Hoje, a posição adversária do Irã parece estar mais centrada nos EUA do que em Israel. Através de intermediários regionais, Teerão espera mediar acordos com Washington para garantir um cessar-fogo e aliviar a pressão de Israel sobre Gaza. Uma opinião comum entre os iranianos é que a procura de uma “defesa legítima” é preferível ao envolvimento num conflito regional mais amplo, uma vez que crises internas prolongadas dentro de Israel poderiam, em última análise, funcionar a favor do Irã.

Com base em conflitos passados, especialmente nas batalhas entre o Hezbollah e Israel no sul do Líbano, o Irão vê potencial na erosão do poder interno e do apoio externo de Israel. Esta estratégia pretende forçar gradualmente o Estado de ocupação a recuar da sua postura agressiva na região.

Além disso, o Irã prevê aproveitar a guerra em Gaza para reforçar a sua reputação e influência entre os estados árabes. Teerã espera capitalizar a situação para minar os acordos de paz existentes, como os Acordos de Camp David, e travar o processo de normalização iniciado em 2000 entre Israel e os estados árabes. O Irã também pretende reunir apoio internacional contra Israel através de plataformas como a Organização de Cooperação Islâmica (OCI), a Liga Árabe, os BRICS e a Organização de Cooperação de Xangai ( SCO ).

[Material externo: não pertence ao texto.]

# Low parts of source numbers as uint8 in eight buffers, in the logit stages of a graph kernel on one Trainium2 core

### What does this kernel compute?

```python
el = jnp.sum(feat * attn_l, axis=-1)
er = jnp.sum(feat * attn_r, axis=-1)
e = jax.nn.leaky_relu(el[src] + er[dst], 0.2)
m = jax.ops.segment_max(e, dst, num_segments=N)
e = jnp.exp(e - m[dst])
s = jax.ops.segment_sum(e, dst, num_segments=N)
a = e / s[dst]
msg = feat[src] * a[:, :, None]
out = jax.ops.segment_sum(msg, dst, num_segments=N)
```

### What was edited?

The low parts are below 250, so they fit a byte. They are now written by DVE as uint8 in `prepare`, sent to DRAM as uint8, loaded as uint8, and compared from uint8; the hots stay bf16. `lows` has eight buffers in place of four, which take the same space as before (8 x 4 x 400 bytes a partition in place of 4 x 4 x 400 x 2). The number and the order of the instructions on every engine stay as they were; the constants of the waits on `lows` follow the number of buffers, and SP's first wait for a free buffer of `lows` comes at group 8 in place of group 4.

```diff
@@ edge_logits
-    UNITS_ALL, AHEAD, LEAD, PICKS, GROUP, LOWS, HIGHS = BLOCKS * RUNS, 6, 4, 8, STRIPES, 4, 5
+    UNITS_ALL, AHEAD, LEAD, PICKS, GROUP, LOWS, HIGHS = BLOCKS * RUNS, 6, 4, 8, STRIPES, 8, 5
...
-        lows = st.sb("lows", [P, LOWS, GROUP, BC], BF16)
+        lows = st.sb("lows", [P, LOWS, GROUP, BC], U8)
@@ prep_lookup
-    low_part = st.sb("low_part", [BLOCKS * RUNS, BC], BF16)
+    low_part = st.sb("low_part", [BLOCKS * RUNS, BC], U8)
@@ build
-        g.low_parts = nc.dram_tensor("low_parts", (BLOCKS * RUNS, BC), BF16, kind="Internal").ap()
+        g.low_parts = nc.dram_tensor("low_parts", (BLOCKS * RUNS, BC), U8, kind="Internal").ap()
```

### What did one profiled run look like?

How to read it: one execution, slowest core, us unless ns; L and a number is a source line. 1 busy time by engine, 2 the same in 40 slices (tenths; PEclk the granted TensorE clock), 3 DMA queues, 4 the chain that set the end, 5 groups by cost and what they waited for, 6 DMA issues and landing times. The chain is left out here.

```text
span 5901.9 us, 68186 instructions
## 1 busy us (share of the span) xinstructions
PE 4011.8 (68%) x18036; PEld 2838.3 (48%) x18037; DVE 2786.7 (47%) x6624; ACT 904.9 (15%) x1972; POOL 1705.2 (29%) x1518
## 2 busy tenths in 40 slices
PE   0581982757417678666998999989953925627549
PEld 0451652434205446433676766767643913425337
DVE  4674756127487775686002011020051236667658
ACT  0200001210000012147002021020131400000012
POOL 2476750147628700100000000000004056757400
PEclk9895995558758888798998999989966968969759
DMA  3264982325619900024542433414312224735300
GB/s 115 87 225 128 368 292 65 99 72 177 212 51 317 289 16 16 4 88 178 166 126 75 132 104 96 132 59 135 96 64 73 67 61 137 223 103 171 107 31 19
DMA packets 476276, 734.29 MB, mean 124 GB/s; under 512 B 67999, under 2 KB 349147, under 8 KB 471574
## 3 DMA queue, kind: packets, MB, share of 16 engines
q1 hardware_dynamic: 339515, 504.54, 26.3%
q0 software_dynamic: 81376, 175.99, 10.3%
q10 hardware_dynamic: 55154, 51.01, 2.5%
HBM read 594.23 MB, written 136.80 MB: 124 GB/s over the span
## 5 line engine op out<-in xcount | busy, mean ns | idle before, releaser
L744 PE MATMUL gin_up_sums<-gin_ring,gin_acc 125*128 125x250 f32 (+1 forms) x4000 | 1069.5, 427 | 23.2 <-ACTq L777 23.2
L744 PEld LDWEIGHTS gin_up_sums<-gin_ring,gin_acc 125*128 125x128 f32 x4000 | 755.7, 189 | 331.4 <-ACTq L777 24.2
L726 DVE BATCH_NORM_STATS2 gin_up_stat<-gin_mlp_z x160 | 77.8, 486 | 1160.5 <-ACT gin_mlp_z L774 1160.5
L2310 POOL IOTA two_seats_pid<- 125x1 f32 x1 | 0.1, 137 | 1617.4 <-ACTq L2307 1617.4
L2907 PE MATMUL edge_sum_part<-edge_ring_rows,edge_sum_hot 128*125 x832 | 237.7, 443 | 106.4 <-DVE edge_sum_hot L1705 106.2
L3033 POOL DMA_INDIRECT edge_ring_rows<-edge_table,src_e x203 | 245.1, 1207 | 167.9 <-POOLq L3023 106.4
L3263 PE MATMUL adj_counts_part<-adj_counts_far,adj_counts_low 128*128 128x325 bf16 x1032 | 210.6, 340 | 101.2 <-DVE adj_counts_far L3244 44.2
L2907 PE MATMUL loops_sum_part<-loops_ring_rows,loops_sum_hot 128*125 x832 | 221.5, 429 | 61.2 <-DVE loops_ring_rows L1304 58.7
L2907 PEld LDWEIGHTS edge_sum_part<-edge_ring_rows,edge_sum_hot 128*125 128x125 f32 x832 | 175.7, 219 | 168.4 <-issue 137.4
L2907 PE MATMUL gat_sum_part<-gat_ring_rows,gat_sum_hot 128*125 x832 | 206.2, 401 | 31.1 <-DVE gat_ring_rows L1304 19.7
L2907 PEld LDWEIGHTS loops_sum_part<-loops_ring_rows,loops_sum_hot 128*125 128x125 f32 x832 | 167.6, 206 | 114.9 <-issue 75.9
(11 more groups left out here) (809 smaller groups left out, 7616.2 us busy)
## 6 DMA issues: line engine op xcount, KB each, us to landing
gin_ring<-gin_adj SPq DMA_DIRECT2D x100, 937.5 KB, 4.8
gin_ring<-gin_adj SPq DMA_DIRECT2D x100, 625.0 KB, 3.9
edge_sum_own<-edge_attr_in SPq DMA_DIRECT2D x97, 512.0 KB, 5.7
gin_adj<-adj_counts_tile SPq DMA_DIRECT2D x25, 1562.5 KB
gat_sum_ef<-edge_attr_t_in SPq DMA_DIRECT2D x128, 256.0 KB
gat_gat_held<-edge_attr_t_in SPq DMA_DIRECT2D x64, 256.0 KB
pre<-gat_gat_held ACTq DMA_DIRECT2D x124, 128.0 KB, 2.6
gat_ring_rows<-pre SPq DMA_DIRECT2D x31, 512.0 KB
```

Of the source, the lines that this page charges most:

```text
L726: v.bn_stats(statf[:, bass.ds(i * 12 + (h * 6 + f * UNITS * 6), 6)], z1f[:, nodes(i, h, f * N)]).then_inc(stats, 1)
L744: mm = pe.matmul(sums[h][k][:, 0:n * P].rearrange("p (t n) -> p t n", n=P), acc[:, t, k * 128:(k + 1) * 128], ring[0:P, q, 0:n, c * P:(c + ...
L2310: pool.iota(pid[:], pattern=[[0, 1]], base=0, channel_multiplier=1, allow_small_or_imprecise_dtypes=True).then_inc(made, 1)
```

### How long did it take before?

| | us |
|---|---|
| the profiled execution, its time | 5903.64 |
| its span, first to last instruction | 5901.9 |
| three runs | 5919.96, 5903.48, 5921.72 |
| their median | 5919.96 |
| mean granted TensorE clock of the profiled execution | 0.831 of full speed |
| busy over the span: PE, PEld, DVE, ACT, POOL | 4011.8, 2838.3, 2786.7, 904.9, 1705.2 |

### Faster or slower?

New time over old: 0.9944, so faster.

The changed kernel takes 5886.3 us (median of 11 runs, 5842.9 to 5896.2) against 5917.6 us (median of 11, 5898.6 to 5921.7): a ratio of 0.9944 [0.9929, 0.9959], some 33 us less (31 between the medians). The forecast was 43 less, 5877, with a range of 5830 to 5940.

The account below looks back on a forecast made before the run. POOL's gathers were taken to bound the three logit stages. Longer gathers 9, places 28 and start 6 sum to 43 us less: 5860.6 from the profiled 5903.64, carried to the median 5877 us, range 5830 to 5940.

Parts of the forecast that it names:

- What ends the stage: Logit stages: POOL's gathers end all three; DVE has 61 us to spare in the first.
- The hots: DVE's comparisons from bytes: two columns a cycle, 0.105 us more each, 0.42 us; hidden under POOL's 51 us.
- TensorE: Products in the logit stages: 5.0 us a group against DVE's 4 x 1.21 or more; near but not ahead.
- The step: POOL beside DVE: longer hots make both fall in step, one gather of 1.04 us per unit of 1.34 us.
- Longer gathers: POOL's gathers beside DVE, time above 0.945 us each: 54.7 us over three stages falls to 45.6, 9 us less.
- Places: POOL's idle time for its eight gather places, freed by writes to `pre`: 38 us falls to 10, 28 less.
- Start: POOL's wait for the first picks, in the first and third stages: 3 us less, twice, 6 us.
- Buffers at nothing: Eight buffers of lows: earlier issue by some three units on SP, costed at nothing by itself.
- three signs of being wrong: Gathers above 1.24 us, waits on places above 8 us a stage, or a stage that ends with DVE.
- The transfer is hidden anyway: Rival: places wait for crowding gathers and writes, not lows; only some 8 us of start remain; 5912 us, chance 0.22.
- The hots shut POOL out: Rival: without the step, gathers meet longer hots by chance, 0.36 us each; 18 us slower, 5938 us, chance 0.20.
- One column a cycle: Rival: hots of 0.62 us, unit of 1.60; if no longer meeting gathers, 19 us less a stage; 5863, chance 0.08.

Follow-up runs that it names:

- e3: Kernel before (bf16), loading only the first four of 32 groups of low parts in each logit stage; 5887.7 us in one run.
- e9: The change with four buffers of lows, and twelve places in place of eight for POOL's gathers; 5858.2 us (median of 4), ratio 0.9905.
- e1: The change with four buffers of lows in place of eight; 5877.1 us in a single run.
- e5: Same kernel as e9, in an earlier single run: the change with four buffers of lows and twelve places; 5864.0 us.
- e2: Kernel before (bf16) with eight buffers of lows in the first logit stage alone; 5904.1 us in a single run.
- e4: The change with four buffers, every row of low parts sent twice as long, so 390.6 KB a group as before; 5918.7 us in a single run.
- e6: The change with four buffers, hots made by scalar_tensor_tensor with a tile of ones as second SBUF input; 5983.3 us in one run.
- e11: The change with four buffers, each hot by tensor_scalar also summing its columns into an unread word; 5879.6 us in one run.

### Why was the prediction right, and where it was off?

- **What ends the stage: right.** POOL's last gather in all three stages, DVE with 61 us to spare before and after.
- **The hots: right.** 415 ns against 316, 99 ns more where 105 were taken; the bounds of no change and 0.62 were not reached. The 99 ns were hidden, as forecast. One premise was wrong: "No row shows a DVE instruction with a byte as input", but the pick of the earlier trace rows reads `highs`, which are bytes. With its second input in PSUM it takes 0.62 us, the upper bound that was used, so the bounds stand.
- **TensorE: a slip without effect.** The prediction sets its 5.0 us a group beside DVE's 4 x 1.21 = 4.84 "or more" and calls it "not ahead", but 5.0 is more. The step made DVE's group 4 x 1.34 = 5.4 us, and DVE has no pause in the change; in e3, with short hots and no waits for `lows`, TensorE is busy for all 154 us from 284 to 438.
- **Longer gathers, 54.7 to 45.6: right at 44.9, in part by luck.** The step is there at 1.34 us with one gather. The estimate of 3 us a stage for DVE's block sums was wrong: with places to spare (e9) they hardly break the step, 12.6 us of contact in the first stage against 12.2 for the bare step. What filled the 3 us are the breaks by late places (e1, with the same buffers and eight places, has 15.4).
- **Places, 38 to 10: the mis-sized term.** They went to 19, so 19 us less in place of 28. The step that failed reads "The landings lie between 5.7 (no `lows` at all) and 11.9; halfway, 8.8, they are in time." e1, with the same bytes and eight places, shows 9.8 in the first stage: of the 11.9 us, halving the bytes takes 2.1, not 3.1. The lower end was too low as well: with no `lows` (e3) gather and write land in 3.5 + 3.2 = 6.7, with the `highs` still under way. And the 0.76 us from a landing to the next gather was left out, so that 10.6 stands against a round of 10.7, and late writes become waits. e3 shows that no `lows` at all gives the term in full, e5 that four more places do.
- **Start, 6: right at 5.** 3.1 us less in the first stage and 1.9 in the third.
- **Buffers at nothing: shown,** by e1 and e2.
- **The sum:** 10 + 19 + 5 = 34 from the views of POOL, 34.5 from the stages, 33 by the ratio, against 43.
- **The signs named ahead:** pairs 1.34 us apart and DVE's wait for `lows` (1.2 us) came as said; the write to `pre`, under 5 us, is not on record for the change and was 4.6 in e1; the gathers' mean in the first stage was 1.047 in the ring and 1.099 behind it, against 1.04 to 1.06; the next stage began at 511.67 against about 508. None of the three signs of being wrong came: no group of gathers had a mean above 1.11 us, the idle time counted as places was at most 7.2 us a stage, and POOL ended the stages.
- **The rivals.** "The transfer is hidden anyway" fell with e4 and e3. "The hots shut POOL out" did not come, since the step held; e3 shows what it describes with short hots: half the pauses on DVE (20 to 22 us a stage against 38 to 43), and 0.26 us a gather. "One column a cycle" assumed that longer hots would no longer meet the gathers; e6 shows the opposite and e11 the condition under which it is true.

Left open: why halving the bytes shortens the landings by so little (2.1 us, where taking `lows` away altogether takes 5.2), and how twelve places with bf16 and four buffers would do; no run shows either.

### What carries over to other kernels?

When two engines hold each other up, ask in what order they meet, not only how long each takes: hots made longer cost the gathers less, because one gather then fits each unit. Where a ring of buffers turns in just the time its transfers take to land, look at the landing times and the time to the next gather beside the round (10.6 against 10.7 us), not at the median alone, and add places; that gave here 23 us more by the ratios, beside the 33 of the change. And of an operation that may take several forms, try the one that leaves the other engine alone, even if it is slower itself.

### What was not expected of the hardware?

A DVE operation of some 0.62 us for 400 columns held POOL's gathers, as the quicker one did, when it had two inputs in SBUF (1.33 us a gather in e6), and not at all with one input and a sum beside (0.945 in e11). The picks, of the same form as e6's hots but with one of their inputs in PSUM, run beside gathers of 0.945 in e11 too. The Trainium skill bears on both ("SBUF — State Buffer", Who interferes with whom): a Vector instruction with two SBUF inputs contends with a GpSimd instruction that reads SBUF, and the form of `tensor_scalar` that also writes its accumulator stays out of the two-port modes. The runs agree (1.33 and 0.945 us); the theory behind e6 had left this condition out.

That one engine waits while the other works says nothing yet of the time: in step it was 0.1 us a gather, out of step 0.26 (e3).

Embora já tenha sido proposto um “ataque preventivo” se Israel continuar o seu ataque a Gaza, os parceiros estratégicos do Irão em Moscovo e Pequim não declararam o seu total apoio à guerra direta. Portanto, é provável que Teerão evite divergências com a Rússia e a China no caso de grandes crises internacionais.

Gambito de Gaza

Ao considerar a possibilidade de intervenção direta no conflito de Gaza, é crucial reconhecer os desafios formidáveis ​​que o Irã enfrentaria. Estes incluem o risco de vítimas, repercussões econômicas e uma diminuição nas exportações de petróleo.

A opção de envolvimento militar direto iraniano só estará em cima da mesa se Israel e os EUA ultrapassarem as linhas vermelhas de Teerã, embora qualquer ação militar contra o Irão seria uma clara violação do direito internacional. Como disse em Janeiro o Comandante-em-Chefe do Corpo da Guarda Revolucionária Islâmica , embora o Irã não procure a guerra, não deixará nenhuma ameaça sem resposta.

Deve notar-se que o Irã vê a guerra em Gaza através de uma lente realista e de longo prazo e não de um ponto de vista ideológico. Isto realça uma realidade crítica: embora o Irã faça esforços para manter um delicado equilíbrio de ameaças sem mergulhar numa guerra direta, o potencial para ações e reações diretas saírem do controlo permanece sempre presente.

O Irã calculou até agora que nem Washington nem Israel arriscariam ataques diretos no seu território. Contudo, o risco mútuo de erros de cálculo de ambos os lados poderá levar a uma escalada gradual para uma guerra direta.